What seems to be missing is a way to pull together the lessons from these experiments, whether to build institutional memory and capacity, or to draw out broader trends and evidence. The report quotes the UK Parliament’s Public Accounts Committee: ‘no systematic mechanism for bringing together learning from pilots, and few successful examples of at-scale adoption across government’. This is what an AI strategy for the public sector could do; per the report, however, institutional mechanisms for working with AI remain largely absent, with a lack of actionable frameworks and guidance.
5. AI in PFM has some unique advantages when it comes to explainability
In the area of PFM, the report finds two common archetypes: ‘AI as assistant’ and ‘AI as advisor’. In both cases, the emphasis is on making large volumes of data more usable by translating them into insights relevant to specific policy or enforcement decisions.
AI assistants are being used to generate categories from unstructured or semi-structured data, for instance, to classify expenditures according to the COFOG classification. AI advisors are being used to forecast (and ‘nowcast’) key macro variables. As these projections of this kind can be adjusted and re-run to explore the impact of specific variables, their results are more interpretable (‘explainable’) than is typical of AI outputs.
Those gains in explainability and evaluability are important. PFM processes often require compliance with specific processes and procedures, so the emphasis has to be on areas where AI-powered tools can add value, without requiring parallel reworking of everything the AI does to meet those procedural requirements.
One such area could be the use of AI by Supreme Audit Institutions (SAIs). The report highlights audit as an area where AI’s anomaly detection capabilities could be usefully deployed, and there could even be a role for GenAI in drafting standardised audit reports, especially as SAIs are increasingly asked to do more with limited resources (2023 Global SAI stocktaking Report, pp. 22–25).
Conclusion: from use cases to products and outcomes
Governing with AI provides a useful snapshot of how OECD governments are currently using AI. In line with previous observations from the OECD, it shows that AI adoption remains gradual and incremental, ‘evolutionary, not revolutionary’.
This is also in line with thinking about ‘AI as normal technology’. In this view, the large-scale adoption of any technology occurs only when there is a product that makes that technology useful and affordable for the average person. As more such products are developed, the technology can become ubiquitous, but this can take decades. For instance, the internet – the general-purpose technology directly preceding AI – was invented in the early 1970’s, with the first web browser created in the 1990s; Wikipedia, consistently in the list of the ten most-visited websites, was created in 2001, and Instagram in 2010.
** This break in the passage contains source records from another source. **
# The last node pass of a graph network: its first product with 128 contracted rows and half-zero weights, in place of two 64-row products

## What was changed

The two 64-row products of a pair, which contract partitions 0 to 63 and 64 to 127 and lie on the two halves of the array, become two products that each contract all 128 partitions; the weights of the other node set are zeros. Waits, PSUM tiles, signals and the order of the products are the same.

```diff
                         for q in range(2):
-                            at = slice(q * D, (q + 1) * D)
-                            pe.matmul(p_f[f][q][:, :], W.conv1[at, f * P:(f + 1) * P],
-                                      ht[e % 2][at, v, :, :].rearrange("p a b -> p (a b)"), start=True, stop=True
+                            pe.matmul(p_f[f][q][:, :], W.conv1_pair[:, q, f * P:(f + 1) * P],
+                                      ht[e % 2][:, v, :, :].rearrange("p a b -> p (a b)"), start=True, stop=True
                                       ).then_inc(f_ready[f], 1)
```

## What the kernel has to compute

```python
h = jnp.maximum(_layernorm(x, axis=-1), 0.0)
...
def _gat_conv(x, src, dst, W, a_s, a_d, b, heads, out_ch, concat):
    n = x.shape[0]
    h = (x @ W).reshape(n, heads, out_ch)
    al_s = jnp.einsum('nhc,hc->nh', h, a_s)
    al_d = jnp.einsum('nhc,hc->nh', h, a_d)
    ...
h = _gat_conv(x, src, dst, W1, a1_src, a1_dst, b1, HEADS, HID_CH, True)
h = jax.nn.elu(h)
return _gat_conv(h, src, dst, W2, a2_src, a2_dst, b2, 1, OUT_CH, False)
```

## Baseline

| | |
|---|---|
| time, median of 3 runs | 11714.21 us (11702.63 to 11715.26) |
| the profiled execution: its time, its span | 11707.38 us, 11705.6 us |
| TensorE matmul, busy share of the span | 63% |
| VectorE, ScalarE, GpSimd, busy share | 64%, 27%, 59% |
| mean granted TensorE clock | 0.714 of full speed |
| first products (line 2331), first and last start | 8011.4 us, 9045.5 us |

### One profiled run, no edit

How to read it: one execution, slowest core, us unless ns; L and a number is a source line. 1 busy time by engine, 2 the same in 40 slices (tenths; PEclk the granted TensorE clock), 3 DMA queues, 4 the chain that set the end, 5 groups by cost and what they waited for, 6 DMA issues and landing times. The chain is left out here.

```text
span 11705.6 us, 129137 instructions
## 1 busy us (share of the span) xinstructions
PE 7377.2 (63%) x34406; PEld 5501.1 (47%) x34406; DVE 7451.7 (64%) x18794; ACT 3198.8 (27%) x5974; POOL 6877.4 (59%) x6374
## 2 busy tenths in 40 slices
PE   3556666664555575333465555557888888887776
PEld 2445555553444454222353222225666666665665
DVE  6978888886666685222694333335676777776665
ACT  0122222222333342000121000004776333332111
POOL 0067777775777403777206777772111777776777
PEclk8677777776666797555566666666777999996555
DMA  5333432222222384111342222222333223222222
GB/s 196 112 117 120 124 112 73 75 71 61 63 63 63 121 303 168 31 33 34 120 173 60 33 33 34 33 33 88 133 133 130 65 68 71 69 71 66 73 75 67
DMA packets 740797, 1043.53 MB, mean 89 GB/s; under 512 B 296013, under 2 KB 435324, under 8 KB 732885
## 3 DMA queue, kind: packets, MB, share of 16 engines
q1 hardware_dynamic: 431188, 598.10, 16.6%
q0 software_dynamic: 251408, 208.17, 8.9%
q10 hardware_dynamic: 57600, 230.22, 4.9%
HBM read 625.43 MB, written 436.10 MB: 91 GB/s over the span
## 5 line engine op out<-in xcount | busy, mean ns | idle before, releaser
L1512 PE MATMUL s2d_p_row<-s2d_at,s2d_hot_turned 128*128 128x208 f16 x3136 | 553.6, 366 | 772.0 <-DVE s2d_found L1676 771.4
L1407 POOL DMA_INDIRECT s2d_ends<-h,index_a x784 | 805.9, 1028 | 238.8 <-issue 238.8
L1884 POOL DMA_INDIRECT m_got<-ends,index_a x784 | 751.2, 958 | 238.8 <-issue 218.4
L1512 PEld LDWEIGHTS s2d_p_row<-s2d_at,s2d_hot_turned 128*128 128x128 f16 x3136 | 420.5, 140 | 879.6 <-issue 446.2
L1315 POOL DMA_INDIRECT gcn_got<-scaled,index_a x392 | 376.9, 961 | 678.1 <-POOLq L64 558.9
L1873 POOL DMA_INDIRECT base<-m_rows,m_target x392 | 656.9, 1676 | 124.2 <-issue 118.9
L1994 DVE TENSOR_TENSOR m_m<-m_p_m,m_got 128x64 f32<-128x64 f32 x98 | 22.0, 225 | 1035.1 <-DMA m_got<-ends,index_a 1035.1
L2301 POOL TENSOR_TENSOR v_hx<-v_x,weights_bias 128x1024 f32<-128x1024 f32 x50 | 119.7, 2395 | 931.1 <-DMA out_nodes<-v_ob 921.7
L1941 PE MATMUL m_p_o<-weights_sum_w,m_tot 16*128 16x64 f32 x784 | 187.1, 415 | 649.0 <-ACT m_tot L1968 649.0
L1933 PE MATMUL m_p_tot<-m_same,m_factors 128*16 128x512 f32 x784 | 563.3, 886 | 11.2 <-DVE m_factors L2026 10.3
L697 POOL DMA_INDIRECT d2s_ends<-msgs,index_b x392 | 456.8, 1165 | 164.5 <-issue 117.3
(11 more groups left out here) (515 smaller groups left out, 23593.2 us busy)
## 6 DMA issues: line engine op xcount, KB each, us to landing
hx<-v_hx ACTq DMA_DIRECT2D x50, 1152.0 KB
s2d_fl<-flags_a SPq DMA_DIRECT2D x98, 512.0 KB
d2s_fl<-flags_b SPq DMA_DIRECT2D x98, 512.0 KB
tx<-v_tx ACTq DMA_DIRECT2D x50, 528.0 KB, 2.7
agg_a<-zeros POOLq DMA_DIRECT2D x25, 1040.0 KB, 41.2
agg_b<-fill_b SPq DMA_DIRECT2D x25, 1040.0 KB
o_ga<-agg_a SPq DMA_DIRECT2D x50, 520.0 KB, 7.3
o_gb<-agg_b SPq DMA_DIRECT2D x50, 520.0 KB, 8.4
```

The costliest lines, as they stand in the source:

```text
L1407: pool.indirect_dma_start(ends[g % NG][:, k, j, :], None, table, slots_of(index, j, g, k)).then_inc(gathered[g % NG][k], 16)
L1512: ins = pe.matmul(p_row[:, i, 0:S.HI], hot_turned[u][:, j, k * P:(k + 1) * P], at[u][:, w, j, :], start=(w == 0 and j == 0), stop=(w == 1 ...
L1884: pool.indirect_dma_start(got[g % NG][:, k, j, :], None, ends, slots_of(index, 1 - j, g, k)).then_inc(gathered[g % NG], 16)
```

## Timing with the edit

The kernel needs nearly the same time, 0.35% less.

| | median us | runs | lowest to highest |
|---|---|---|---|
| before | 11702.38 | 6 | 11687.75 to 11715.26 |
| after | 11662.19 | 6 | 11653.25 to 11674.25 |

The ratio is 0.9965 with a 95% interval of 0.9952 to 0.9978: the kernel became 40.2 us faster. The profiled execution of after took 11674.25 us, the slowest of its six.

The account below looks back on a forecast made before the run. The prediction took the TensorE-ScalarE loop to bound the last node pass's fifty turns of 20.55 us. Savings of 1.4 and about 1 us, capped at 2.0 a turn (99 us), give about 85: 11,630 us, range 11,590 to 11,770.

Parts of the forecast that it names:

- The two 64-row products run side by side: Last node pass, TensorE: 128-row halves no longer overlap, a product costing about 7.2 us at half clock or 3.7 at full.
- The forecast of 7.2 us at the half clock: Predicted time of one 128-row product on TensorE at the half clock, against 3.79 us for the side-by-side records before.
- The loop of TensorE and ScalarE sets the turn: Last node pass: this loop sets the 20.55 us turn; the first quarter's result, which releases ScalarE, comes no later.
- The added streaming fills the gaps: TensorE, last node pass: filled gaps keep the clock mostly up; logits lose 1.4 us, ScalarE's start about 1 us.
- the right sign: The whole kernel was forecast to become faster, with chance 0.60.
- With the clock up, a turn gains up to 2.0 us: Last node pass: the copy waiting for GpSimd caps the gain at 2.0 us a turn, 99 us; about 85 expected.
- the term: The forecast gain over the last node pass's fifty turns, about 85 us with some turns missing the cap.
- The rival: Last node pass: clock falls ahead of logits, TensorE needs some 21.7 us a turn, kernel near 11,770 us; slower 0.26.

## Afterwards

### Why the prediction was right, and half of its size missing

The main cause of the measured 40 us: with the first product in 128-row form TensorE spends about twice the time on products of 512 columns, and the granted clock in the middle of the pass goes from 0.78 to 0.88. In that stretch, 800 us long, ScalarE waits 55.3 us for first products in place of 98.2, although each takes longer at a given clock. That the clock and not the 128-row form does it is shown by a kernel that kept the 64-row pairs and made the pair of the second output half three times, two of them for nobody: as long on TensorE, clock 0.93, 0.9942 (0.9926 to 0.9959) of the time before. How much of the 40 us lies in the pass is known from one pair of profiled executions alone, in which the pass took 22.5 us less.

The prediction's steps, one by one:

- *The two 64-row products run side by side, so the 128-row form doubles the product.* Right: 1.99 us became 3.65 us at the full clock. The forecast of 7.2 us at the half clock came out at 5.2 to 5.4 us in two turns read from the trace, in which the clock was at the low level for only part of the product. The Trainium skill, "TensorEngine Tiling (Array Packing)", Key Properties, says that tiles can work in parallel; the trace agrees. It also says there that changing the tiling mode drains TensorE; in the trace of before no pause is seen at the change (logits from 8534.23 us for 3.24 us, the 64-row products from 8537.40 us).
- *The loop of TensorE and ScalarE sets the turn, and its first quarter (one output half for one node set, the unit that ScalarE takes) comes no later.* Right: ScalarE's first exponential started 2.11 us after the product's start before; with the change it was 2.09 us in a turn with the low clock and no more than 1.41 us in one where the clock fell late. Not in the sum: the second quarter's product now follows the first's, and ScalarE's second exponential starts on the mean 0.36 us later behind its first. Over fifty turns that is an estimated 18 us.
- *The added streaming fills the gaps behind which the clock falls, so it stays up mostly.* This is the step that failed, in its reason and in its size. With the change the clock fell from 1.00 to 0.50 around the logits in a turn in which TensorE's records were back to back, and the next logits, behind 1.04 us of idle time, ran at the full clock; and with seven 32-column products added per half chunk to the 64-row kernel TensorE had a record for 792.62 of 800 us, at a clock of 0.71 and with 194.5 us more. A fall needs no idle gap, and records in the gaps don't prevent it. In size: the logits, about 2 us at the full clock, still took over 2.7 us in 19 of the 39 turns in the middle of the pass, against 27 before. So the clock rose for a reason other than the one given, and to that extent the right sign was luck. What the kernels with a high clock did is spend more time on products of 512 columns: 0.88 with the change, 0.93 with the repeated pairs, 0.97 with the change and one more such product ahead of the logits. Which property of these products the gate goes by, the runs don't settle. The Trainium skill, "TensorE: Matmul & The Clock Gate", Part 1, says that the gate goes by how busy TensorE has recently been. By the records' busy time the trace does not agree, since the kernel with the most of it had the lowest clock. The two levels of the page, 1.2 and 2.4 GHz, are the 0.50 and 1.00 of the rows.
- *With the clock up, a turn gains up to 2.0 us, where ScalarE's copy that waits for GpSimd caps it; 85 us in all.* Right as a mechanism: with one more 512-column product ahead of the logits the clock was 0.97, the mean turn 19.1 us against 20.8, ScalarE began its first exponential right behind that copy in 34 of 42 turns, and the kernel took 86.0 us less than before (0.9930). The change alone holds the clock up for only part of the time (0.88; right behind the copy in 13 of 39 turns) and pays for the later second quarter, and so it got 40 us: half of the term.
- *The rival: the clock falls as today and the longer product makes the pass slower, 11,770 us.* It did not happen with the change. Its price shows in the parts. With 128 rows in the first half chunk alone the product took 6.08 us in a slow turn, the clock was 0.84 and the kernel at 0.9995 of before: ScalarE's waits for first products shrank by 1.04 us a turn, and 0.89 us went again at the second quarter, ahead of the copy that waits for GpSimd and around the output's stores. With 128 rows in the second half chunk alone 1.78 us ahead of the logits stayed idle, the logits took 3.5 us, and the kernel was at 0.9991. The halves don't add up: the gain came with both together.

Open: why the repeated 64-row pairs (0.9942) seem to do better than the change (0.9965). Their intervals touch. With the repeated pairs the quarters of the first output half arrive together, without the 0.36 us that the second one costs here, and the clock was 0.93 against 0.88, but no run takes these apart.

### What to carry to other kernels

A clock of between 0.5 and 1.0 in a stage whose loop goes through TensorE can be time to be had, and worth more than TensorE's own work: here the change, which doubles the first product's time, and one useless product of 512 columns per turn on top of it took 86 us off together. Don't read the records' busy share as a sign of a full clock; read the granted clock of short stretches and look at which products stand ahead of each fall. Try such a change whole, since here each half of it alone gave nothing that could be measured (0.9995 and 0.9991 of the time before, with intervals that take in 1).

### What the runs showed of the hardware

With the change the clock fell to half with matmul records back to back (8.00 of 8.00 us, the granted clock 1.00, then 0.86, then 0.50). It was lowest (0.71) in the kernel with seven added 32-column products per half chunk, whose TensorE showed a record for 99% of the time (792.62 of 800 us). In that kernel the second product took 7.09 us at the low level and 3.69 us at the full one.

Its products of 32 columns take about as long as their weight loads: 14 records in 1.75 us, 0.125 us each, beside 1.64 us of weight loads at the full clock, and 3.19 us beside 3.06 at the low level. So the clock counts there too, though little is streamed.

In other words, AI adoption will pick up when there are reliable AI-powered products that users in government can rely on, without having to be particularly proficient in AI technologies per se. Even if we think that today’s chatbots provide an easy-to-use tool or interface, until issues of explainability and process adherence are resolved, they are not reliable enough for government use cases. The preponderance of pilots and experiments is thus likely to persist for some time.
This is not to detract from the report’s warning that governments need to be more proactive in engaging with AI. This is crucial for building up the skilled workforce that can evaluate potential applications of AI, and when and how these can be scaled up in government. This is particularly important for Ministries of Finance, whose traditional challenge role will increasingly mean interrogating the costs and benefits of government departments’ AI plans.